Killua: Gon, lets not start with that again ^^;
Leorio: but what about-
Hisoka: Oh. And my dress code is strictly mine.
Leorio: the can I ask-
Hisoka: No you may not. ^_^
Leorio:. *_*
Gon: But you didn't answer-
Hisoka: SECOOOOOOOOOOOOOOOND QUESTION! ^0^ *ahem *
Dear HXH characters,
Is there a truth behind the pairings? Like KilluaXGon or LeorioXKurapika or HisokaXIllumi?

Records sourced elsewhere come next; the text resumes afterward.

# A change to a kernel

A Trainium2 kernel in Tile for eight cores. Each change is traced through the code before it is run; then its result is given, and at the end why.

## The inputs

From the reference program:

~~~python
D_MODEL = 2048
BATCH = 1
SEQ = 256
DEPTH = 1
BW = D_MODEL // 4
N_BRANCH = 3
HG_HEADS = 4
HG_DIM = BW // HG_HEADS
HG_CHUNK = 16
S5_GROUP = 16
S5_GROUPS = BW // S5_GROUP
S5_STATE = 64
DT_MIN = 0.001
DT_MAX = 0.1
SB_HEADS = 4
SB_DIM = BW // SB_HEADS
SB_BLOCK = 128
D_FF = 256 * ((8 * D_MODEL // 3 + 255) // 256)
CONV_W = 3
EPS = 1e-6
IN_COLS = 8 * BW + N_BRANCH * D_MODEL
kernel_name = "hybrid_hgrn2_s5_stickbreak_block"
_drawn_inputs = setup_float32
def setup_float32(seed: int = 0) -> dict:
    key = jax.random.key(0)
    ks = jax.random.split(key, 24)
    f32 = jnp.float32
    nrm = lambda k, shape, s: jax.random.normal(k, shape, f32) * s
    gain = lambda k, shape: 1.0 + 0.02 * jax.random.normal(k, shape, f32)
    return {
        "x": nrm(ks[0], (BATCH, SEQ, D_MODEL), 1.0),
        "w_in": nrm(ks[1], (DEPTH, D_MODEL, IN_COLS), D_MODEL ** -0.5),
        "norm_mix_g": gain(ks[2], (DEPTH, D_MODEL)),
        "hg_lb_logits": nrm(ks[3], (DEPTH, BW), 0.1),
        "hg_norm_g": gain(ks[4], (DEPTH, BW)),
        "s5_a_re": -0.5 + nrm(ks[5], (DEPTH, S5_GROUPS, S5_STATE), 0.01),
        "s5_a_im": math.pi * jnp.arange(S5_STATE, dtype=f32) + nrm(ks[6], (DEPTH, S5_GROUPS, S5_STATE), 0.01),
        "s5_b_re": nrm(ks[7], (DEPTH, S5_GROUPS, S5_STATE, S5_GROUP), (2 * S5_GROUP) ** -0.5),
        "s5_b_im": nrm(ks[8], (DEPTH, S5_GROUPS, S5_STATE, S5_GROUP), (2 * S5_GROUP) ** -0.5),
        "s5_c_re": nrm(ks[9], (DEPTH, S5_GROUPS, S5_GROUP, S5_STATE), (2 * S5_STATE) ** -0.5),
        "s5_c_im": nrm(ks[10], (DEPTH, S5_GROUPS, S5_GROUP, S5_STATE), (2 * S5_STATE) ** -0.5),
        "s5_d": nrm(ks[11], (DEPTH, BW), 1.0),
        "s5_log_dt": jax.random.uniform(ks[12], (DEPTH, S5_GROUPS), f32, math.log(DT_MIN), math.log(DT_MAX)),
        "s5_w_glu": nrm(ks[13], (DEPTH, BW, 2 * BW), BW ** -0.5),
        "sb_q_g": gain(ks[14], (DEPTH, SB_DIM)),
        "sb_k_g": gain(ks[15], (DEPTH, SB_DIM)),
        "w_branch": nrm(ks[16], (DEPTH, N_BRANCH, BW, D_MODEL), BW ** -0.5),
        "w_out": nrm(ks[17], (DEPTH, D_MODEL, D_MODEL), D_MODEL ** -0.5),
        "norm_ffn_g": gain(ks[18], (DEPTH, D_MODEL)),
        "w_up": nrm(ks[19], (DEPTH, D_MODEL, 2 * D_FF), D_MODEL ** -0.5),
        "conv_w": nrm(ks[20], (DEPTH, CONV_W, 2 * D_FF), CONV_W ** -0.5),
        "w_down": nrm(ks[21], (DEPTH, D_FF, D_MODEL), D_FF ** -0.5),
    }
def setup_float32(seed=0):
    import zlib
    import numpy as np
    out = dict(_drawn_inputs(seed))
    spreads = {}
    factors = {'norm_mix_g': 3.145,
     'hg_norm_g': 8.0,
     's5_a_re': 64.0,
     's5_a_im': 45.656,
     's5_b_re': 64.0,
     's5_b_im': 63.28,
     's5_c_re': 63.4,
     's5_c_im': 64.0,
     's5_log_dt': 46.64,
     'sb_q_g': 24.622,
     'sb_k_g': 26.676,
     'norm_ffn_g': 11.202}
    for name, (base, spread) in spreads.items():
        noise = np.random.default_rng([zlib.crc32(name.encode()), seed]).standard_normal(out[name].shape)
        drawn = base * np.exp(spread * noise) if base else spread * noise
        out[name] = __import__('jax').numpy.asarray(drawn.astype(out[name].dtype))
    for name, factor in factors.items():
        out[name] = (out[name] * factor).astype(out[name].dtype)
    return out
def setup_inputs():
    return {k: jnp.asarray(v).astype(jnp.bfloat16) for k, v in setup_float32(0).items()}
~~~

~Complete silence for 3 minutes~
Killua: *blushes like hell *
Kurapika: *scoff * ME??? WITH. WITH *THAT * PERVERT???
Leorio: Hey! I am not a pervert!
Kurapika: NO WAY! (A/N: How old is Kurapika? Maybe he's in the self-denial stage.)
Leorio: As if! Who'd want to be paired up with a homosapien who you can't even ensure is a guy or a girl?? Did I say homosapien? Maybe I should have stopped at HOMO!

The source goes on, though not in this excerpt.